TO DO
From the records below, copy out each line that has the word "forward".
═════ RECORD EXTRACTS ═════
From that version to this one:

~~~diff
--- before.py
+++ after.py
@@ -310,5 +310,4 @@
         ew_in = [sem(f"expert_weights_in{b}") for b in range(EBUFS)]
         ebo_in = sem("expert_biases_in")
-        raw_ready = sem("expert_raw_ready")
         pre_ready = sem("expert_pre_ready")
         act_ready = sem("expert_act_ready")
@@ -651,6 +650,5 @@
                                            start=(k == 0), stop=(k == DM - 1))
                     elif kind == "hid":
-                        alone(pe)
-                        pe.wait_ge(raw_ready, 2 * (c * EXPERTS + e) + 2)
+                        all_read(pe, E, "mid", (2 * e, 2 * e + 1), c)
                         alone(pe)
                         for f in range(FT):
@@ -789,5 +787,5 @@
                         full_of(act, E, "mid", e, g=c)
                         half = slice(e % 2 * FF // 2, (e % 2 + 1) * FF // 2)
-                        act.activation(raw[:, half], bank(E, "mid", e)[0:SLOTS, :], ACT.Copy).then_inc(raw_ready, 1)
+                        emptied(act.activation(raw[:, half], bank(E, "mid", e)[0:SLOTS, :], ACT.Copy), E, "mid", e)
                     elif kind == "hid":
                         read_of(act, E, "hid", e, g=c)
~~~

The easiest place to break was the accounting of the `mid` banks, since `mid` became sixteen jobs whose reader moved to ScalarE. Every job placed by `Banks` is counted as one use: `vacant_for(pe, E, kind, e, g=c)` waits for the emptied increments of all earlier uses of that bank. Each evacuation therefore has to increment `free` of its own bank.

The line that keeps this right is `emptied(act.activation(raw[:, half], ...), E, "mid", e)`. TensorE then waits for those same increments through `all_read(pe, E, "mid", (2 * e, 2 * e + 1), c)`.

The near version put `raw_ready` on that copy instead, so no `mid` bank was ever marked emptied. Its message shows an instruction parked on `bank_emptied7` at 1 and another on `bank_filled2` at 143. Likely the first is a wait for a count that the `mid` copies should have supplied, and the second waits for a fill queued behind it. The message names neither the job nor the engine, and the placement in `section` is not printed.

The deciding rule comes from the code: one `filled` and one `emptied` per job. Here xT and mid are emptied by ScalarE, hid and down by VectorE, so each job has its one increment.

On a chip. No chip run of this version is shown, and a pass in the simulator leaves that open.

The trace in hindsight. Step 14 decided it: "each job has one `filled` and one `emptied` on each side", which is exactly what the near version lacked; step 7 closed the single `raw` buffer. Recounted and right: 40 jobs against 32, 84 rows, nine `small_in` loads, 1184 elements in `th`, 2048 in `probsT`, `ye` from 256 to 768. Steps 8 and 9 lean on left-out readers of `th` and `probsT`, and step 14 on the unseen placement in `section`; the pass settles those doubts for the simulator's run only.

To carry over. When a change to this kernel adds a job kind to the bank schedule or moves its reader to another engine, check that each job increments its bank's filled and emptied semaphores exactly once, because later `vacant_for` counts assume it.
═════
═════ RECORD EXTRACTS ═════
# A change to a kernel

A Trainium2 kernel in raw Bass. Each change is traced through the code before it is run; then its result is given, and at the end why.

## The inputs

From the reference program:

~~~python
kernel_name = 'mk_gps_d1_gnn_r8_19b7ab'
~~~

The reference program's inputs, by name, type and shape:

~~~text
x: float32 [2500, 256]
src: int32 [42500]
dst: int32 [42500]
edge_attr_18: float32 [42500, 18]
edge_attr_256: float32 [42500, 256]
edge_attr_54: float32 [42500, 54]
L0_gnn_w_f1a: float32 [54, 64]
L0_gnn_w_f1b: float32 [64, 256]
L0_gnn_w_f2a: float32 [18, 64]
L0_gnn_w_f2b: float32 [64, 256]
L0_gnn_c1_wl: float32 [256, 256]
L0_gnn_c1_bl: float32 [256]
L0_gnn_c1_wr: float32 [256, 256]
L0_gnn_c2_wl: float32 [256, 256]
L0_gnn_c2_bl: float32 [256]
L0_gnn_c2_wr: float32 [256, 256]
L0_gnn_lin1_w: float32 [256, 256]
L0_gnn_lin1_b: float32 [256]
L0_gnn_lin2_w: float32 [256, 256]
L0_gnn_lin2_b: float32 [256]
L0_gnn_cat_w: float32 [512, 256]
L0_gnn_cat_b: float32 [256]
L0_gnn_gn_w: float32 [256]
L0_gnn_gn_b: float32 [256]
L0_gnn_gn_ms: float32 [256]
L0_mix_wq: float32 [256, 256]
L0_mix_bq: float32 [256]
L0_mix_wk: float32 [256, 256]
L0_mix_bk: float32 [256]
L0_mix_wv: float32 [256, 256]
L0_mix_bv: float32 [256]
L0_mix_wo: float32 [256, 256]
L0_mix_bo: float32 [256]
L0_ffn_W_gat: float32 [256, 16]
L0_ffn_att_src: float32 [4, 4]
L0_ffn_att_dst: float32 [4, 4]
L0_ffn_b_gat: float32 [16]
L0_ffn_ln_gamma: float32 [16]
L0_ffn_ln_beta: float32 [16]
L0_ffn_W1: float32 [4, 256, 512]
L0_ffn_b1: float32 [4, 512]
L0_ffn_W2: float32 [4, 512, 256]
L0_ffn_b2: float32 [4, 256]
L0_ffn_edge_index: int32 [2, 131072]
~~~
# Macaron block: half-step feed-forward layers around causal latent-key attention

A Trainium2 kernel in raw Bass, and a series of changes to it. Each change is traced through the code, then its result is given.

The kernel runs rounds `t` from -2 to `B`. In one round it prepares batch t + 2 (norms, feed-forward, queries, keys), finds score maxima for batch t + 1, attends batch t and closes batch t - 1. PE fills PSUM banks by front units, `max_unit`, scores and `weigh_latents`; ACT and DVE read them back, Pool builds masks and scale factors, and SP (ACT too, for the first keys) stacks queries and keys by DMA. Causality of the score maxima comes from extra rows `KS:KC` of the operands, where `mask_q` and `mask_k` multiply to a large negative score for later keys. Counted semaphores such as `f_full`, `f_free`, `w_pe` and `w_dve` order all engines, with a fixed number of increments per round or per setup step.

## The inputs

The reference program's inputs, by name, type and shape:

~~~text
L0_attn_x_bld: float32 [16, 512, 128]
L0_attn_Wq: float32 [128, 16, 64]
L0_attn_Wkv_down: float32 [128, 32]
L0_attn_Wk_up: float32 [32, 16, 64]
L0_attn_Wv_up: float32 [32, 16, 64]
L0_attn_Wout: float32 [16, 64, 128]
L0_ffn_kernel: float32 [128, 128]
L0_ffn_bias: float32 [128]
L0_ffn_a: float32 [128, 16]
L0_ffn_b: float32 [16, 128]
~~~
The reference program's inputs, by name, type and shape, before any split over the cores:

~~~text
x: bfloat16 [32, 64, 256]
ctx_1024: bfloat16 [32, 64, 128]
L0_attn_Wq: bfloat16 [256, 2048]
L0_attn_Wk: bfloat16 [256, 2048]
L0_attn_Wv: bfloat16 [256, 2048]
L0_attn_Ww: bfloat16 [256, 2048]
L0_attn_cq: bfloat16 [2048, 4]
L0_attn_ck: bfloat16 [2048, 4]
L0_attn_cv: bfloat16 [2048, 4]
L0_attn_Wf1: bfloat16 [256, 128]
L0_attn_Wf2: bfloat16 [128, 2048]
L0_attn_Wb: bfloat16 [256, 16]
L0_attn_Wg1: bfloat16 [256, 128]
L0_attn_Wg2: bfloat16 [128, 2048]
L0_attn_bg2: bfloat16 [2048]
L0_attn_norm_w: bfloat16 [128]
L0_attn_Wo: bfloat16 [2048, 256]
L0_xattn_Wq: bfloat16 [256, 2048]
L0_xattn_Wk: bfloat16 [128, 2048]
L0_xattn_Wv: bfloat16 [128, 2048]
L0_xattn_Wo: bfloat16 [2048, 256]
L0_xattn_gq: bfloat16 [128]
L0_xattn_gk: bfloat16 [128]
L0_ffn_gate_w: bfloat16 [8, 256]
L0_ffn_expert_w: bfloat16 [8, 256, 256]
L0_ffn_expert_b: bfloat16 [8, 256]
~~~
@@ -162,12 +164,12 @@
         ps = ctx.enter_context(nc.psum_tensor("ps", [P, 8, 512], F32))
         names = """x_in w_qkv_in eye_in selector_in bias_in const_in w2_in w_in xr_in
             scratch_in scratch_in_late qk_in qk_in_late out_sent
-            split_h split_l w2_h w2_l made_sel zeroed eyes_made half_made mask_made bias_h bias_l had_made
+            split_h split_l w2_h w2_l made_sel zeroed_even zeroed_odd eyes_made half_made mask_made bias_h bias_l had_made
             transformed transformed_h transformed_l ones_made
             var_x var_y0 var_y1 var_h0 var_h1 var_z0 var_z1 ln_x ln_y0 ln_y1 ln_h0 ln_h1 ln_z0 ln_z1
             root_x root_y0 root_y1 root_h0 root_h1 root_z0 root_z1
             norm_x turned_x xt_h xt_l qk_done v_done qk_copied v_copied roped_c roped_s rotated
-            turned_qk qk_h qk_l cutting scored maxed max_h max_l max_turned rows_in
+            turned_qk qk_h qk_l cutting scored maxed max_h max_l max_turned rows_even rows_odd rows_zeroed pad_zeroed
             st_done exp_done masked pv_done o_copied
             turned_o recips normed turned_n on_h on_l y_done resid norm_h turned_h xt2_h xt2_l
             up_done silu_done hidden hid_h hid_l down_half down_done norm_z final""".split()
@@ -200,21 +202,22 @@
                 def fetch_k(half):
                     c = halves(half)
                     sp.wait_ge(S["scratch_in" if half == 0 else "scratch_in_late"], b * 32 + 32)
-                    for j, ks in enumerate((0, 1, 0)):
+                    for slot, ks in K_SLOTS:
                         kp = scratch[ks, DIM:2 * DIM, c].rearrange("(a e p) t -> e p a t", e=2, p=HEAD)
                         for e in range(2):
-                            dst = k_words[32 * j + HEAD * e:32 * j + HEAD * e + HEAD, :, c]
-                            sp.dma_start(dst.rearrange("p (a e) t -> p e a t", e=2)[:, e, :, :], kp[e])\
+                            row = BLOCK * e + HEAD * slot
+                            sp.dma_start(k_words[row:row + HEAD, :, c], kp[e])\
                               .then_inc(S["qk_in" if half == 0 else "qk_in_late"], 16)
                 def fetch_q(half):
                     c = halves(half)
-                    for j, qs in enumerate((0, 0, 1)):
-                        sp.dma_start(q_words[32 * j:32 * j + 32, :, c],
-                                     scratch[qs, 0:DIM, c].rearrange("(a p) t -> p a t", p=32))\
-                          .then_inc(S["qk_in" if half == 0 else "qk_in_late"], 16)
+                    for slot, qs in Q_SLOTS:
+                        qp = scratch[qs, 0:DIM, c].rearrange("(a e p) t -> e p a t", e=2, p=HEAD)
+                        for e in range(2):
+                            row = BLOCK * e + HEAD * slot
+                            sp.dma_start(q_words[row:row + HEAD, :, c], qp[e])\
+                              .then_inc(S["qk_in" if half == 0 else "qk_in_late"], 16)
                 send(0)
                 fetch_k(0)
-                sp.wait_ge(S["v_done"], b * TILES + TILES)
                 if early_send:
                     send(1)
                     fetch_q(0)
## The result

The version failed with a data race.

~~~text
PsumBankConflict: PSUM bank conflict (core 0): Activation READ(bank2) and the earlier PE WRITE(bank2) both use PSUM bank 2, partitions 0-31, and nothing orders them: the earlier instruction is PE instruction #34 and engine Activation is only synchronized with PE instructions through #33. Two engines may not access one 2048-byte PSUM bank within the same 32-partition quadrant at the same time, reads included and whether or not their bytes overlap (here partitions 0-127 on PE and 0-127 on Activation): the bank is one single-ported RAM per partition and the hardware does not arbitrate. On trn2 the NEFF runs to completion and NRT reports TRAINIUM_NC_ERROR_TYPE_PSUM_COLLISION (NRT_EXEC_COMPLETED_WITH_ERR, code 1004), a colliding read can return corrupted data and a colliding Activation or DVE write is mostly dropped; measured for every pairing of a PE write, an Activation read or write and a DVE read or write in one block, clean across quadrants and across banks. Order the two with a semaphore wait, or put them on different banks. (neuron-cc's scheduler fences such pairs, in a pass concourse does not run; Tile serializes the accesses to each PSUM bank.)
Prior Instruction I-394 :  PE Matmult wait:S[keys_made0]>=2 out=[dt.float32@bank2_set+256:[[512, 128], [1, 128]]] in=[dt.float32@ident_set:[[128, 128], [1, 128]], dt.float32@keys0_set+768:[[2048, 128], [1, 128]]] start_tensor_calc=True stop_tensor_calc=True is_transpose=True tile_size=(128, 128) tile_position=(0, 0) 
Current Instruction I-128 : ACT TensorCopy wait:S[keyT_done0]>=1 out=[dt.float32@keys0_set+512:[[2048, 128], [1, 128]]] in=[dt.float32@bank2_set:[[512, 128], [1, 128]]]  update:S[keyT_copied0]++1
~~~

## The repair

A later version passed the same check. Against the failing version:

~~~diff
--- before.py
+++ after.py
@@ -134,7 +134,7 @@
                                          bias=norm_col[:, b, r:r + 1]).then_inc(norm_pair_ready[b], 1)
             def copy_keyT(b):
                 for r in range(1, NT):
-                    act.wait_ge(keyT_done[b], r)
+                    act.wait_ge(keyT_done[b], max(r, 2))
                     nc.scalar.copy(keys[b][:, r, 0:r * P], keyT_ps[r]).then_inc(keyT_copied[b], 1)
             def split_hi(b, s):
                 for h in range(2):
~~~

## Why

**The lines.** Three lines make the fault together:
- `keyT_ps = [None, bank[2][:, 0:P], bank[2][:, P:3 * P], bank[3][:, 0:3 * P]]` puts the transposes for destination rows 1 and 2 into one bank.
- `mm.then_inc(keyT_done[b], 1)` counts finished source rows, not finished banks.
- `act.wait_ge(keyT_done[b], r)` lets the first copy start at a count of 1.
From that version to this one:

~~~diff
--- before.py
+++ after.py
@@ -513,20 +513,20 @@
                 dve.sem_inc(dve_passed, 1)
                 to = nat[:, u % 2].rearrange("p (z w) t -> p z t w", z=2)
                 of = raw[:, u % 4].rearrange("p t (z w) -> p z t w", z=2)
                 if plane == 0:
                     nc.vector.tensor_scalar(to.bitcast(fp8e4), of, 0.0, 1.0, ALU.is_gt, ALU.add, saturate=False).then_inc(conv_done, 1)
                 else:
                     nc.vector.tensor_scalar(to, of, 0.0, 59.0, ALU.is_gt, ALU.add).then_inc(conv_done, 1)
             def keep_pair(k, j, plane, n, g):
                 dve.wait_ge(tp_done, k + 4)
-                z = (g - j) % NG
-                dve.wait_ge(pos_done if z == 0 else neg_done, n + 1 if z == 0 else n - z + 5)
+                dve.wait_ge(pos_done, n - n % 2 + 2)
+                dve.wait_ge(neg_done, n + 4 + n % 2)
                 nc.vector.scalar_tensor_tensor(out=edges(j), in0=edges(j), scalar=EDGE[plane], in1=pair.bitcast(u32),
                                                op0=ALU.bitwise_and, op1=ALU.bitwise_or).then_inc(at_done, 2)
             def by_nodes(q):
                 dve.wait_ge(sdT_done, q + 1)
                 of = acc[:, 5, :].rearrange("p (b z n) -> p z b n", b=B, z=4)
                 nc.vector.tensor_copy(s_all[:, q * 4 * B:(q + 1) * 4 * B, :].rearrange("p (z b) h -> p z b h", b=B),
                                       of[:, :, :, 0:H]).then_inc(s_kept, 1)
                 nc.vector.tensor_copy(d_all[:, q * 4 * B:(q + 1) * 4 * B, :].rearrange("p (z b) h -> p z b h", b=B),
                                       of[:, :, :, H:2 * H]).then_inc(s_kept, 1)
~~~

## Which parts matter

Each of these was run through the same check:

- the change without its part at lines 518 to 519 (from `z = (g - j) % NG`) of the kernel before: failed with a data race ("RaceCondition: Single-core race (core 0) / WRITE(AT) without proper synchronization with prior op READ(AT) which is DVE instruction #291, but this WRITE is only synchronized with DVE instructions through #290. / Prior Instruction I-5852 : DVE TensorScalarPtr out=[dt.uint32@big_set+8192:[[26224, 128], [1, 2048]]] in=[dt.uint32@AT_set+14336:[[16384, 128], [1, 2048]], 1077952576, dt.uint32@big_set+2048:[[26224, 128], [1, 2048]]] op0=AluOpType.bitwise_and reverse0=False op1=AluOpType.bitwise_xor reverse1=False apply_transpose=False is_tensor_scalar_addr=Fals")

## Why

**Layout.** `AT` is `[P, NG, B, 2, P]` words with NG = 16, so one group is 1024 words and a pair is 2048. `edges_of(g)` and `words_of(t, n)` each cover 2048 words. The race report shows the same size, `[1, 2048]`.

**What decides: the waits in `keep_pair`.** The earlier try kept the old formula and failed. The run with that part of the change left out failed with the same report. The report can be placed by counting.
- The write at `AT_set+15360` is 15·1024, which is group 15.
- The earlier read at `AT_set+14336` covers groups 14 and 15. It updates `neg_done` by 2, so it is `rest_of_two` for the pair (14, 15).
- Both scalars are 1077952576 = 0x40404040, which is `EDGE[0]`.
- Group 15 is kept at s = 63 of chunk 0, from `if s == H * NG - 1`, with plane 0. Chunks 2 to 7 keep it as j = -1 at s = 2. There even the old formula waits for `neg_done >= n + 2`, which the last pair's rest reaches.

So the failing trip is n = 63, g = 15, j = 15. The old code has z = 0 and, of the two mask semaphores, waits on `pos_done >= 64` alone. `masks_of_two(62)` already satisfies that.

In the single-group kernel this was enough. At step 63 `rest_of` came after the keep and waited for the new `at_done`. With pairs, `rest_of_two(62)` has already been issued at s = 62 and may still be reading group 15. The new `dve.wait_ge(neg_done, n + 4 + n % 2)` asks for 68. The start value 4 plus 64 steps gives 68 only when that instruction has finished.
═════
TASK RESPONSE
# Macaron block: half-step feed-forward layers around causal latent-key attention
The kernel runs rounds `t` from -2 to `B`. In one round it prepares batch t + 2 (norms, feed-forward, queries, keys), finds score maxima for batch t + 1, attends batch t and closes batch t - 1. PE fills PSUM banks by front units, `max_unit`, scores and `weigh_latents`; ACT and DVE read them back, Pool builds masks and scale factors, and SP (ACT too, for the first keys) stacks queries and keys by DMA. Causality of the score maxima comes from extra rows `KS:KC` of the operands, where `mask_q` and `mask_k` multiply to a large negative score for later keys. Counted semaphores such as `f_full`, `f_free`, `w_pe` and `w_dve` order all engines, with a fixed number of increments per round or per setup step.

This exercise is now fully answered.